Deeper Waters Podcast 5/10/2014: Is Reality Secular?

What’s coming up on the Deeper Waters Podcast this Saturday? Let’s talk about it on Deeper Waters.

This Saturday, I’ll be interview on my show Mary Poplin. Who is this? Well I’ll let her own bio speak for her.

Dr. Mary Poplin is professor of education at Claremont Graduate University where she teaches courses on learning and pedagogical theories, philosophy and education, and qualitative research. She is a frequent speaker in academic and religious forums. She has been both founder and director of the current Master’s teacher education program and dean. Her most recent research is a five-year study of high-performing teachers in low-performing urban schools in some of the poorest neighborhoods in LA. Her book, Finding Calcutta, is about her experience volunteering with Mother Teresa and the Missionaries of Charity. Her more recent book, Is Reality Secular, is a reflection and analysis of four global worldviews, their principles, their similarities and differences with the Christian worldview and their consequences on lives, nations and cultures.
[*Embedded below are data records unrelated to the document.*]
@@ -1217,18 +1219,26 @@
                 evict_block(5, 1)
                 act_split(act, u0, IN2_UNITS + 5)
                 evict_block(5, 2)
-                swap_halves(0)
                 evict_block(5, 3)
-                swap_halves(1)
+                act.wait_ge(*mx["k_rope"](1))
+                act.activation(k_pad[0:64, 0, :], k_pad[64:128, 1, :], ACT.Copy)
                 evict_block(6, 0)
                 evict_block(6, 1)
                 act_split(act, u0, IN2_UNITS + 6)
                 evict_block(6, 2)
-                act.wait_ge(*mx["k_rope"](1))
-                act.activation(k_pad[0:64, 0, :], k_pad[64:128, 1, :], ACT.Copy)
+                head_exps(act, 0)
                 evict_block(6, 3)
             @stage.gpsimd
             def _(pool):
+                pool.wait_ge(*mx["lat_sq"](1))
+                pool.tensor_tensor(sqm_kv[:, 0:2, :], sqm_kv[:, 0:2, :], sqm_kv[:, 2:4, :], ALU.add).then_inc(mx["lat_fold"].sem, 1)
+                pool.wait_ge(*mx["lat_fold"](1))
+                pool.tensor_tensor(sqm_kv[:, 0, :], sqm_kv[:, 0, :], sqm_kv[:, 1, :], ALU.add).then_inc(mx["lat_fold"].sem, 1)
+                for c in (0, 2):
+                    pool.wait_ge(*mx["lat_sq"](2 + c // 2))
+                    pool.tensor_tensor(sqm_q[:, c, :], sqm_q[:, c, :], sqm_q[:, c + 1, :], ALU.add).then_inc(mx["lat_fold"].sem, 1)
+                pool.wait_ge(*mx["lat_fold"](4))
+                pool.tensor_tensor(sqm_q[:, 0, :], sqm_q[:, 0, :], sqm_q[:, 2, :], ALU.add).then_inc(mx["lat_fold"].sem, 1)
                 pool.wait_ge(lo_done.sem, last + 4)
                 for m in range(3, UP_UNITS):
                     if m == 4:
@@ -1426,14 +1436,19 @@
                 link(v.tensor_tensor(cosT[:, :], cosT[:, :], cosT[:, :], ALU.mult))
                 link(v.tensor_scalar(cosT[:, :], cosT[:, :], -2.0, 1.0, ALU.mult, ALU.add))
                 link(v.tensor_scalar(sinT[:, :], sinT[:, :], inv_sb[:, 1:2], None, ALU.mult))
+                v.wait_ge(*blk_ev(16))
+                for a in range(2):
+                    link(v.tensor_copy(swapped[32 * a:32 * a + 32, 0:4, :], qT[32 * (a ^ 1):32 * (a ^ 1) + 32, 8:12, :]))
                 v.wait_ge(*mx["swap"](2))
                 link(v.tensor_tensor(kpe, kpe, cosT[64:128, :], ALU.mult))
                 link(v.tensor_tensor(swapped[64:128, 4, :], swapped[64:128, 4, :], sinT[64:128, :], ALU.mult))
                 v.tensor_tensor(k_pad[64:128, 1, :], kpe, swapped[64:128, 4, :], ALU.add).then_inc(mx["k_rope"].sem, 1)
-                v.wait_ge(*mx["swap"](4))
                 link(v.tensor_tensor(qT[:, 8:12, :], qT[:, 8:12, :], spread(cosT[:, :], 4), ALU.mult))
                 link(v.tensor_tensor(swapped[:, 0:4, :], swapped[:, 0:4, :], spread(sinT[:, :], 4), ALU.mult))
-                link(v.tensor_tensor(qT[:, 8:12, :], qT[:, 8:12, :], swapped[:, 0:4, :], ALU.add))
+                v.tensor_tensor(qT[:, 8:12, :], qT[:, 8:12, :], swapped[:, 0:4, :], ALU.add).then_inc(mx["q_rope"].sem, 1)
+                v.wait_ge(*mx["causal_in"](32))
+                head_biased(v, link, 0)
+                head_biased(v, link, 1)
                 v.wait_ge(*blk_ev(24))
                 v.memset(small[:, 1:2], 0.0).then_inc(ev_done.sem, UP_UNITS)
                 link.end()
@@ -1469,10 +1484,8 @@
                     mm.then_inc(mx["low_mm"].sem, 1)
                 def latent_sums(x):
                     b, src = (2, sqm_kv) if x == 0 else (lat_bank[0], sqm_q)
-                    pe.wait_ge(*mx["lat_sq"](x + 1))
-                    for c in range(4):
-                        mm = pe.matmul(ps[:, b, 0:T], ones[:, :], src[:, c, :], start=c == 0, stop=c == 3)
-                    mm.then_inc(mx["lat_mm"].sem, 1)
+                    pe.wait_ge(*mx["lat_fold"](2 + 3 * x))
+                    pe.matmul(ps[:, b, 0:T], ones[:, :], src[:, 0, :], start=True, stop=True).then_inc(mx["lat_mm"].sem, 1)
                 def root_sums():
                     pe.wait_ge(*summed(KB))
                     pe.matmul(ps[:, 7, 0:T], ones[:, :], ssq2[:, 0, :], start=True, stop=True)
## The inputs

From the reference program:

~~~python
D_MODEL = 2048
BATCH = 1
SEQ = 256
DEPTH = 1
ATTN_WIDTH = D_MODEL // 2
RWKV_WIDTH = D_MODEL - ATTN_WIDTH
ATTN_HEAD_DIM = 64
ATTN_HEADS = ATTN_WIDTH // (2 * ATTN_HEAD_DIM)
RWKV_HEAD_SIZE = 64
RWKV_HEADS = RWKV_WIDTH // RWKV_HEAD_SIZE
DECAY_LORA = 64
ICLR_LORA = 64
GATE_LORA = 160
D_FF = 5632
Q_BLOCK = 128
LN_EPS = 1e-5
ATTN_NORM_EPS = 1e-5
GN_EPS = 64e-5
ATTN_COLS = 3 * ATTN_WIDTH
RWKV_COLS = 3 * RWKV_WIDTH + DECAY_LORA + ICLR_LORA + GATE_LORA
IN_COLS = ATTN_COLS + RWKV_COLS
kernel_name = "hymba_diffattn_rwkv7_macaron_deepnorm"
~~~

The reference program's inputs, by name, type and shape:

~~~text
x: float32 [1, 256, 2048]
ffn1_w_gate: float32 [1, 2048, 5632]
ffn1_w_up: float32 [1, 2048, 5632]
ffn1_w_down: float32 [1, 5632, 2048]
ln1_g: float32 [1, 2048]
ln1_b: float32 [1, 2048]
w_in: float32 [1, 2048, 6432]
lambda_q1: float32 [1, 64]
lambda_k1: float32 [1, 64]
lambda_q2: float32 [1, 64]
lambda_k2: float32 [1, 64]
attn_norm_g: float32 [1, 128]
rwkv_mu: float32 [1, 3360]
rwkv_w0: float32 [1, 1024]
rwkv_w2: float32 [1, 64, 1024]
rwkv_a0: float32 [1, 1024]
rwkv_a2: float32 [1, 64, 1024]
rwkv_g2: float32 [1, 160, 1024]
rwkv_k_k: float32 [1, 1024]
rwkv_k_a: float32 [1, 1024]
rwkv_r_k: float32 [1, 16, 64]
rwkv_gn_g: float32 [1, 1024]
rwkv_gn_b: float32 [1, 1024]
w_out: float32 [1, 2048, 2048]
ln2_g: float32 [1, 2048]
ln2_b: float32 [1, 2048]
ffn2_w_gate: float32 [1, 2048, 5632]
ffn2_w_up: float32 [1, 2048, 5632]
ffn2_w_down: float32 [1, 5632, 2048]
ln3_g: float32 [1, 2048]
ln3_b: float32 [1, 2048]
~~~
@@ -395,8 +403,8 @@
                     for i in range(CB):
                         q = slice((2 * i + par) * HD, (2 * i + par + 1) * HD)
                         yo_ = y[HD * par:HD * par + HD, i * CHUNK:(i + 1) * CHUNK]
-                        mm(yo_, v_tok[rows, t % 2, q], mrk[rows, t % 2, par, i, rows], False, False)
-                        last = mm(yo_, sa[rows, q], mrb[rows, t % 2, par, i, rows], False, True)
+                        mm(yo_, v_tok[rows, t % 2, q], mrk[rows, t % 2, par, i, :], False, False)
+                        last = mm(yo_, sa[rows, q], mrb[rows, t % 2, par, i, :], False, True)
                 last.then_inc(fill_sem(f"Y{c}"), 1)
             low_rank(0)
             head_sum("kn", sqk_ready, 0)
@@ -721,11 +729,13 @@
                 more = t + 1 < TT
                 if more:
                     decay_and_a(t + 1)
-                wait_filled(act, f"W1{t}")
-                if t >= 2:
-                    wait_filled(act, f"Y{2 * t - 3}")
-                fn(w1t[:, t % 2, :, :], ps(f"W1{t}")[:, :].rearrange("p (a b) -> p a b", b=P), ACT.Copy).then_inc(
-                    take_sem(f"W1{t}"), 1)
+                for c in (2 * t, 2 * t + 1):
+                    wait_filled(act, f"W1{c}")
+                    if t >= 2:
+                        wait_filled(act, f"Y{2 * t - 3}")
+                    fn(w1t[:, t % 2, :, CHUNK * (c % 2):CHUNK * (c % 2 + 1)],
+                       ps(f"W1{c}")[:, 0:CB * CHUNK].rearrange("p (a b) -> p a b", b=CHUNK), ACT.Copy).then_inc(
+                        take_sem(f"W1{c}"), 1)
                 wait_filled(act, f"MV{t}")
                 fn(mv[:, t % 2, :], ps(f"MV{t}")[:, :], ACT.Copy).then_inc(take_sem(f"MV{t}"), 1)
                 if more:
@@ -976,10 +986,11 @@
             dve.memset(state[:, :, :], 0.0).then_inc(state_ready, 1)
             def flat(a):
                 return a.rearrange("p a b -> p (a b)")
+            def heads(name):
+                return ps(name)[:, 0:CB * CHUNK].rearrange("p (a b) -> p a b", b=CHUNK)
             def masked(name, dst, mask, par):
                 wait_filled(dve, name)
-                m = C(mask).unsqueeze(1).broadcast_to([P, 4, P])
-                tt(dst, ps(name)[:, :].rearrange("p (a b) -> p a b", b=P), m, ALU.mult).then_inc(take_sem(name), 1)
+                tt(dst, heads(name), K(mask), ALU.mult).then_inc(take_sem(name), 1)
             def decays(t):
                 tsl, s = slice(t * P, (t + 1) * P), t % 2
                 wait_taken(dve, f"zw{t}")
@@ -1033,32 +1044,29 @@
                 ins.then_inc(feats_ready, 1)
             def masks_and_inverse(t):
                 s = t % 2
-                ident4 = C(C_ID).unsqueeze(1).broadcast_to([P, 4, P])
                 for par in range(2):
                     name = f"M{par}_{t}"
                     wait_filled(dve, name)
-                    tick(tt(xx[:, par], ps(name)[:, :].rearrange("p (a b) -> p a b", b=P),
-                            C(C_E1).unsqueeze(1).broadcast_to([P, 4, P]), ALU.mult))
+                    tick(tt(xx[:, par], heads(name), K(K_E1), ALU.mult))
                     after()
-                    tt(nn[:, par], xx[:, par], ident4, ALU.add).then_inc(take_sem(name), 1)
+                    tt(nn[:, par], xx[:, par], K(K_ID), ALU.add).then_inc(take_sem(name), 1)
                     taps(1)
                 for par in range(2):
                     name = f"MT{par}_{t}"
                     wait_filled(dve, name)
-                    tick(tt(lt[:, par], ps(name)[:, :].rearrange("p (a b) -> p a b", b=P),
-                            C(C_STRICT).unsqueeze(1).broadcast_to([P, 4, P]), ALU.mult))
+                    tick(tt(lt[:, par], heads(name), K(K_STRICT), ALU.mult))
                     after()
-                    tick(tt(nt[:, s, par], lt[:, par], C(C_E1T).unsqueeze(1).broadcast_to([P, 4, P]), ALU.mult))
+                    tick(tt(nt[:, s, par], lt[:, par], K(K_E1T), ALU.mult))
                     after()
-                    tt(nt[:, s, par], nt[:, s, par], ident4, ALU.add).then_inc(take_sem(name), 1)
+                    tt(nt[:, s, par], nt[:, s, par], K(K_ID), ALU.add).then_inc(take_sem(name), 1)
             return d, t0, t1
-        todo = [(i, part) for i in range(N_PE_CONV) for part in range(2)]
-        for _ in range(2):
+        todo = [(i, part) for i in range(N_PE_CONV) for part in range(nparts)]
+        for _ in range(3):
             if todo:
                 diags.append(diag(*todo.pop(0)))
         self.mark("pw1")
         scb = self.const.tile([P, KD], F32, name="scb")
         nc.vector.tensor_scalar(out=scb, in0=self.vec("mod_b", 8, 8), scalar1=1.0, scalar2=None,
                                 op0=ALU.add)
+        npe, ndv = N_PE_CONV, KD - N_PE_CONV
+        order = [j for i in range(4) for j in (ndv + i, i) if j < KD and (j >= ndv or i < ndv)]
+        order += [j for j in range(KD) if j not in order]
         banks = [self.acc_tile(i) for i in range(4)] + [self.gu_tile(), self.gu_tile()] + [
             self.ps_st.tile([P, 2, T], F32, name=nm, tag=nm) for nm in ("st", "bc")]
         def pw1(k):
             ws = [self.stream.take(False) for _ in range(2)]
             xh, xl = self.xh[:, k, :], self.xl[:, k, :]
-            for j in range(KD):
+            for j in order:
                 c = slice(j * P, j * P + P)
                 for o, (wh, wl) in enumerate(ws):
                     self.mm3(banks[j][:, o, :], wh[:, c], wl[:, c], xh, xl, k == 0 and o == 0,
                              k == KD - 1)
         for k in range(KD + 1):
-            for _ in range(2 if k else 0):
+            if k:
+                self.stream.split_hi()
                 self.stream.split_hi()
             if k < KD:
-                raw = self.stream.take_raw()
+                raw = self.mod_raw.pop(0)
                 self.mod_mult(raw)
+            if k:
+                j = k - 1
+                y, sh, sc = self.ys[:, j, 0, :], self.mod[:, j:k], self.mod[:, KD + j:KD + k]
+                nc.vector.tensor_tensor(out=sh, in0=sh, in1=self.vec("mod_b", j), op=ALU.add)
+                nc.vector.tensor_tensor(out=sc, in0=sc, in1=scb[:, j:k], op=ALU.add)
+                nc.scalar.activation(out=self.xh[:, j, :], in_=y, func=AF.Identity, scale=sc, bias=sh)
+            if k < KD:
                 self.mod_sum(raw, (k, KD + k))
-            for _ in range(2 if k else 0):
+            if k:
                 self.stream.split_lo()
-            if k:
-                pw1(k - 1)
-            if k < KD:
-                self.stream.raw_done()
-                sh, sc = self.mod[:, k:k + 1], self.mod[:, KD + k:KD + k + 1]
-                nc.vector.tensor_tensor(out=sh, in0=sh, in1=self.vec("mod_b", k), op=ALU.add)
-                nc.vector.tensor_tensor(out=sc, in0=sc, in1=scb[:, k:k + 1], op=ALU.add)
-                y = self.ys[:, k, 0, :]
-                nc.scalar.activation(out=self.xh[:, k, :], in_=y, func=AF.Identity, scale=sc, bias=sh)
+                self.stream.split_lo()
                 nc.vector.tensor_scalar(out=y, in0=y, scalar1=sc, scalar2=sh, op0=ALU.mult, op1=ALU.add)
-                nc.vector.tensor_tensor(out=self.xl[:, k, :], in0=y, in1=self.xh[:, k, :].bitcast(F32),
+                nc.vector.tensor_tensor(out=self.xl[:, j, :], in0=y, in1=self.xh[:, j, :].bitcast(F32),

“Now there is great risk in sharing personal spiritual phenomenon but even greater risk comes from ignoring it.”

As a scholar and life-long educator, Dr. Poplin’s interest in issues of social justice has translated into a passion for improving education among the poor and, during the spring of 1996, it took her to Calcutta where her western, academically-minded background collided with one the most monumental lives of the twentieth century—a woman who was the founder and head of a multi-ethnic, multi-national service to the poor, but who Dr. Poplin admits, never made it into her class syllabus.

While the western, intellectual mind interprets Mother Teresa as an exemplary humanist it underestimates the spiritual framework from which she drew her work and her sense of purpose. Dr. Poplin’s story communicates how she saw one of the monumental lives of our time stand in unapologetic, countercultural contrast to the confines of the secular age.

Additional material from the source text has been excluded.